§ Source data:
━━━━━━

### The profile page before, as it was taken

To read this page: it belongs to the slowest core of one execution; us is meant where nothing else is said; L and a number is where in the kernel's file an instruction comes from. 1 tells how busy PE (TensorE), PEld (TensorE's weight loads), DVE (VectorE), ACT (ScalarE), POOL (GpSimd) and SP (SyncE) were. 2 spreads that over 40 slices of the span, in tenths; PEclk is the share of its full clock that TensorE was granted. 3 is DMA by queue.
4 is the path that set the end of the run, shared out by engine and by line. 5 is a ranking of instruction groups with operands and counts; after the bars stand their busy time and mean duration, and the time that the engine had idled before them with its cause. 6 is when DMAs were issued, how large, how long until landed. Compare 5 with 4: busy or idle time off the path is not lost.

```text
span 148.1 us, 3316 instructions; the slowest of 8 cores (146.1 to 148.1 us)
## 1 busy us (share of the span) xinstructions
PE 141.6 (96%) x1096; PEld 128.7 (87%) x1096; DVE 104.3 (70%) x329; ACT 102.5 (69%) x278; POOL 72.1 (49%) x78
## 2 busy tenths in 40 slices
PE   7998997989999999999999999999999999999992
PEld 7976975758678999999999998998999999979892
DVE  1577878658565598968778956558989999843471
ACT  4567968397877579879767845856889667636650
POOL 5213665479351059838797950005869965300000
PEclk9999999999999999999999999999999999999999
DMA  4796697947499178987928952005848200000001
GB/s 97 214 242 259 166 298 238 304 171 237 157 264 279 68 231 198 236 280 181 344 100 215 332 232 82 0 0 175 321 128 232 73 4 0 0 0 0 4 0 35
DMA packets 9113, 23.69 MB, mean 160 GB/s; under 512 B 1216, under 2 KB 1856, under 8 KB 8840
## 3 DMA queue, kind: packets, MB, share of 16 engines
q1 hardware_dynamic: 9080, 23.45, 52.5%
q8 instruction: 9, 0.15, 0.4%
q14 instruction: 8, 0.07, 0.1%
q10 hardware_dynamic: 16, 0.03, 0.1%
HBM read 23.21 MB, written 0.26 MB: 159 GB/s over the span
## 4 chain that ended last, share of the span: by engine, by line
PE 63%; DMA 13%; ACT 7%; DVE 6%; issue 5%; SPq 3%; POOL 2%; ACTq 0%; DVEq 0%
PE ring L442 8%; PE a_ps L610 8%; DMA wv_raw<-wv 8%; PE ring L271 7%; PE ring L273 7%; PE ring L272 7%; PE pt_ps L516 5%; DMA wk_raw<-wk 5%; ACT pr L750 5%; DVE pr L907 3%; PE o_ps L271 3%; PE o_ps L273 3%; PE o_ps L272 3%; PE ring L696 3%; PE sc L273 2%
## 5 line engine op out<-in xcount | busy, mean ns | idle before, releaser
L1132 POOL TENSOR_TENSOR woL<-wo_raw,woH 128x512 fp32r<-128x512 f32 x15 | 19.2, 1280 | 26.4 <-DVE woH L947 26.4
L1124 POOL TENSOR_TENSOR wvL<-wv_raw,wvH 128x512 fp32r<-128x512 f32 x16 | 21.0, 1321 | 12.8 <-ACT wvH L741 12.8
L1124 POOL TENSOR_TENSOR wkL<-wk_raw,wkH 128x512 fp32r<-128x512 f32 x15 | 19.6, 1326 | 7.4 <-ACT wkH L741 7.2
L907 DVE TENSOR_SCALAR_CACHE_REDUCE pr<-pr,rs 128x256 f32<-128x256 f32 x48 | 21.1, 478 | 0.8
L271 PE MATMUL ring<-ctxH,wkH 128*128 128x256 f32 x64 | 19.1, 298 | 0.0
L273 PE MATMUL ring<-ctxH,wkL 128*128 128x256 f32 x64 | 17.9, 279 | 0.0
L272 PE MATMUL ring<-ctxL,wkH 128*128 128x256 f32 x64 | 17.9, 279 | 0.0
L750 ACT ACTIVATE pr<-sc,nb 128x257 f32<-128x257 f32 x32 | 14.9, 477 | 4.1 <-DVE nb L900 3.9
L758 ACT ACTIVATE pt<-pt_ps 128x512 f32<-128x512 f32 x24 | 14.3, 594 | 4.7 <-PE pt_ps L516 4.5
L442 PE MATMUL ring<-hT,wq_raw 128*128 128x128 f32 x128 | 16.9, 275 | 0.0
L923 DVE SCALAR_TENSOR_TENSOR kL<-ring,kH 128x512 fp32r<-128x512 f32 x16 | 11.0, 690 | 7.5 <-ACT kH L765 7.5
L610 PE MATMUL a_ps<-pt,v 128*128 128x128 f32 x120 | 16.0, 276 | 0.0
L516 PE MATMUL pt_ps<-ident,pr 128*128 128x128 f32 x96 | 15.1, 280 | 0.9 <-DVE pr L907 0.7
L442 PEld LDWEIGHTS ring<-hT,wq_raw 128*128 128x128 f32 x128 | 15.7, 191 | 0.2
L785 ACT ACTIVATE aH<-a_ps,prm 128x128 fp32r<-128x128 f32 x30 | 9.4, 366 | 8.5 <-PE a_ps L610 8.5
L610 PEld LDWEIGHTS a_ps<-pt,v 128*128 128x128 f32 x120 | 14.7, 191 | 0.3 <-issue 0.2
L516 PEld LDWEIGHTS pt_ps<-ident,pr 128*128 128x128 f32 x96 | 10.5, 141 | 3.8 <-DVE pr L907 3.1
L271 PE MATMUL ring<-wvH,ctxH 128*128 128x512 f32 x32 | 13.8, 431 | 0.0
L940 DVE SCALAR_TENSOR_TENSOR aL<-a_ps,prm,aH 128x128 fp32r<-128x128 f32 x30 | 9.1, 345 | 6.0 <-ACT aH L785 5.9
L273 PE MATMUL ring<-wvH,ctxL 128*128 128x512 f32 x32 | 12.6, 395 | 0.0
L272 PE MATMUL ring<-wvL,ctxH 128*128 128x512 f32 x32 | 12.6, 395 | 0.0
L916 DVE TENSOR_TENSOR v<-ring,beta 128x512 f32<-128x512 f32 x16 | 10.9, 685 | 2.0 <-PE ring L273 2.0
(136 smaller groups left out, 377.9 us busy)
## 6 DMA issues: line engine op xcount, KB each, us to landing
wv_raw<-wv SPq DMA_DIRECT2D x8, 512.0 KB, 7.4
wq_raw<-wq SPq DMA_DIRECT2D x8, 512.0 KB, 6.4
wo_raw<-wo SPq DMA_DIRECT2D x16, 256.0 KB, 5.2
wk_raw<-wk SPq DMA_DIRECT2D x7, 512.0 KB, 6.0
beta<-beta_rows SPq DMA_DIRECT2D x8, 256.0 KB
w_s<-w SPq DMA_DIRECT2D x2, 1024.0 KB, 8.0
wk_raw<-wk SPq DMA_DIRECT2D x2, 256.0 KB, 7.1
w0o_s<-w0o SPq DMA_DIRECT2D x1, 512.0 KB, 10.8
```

━━━━━━

§ EXERCISE:
Search the lines above for the string "LDWEIGHTS" and copy each line that has it.

§ YOUR RESPONSE:
L442 PEld LDWEIGHTS ring<-hT,wq_raw 128*128 128x128 f32 x128 | 15.7, 191 | 0.2
L610 PEld LDWEIGHTS a_ps<-pt,v 128*128 128x128 f32 x120 | 14.7, 191 | 0.3 <-issue 0.2
L516 PEld LDWEIGHTS pt_ps<-ident,pr 128*128 128x128 f32 x96 | 10.5, 141 | 3.8 <-DVE pr L907 3.1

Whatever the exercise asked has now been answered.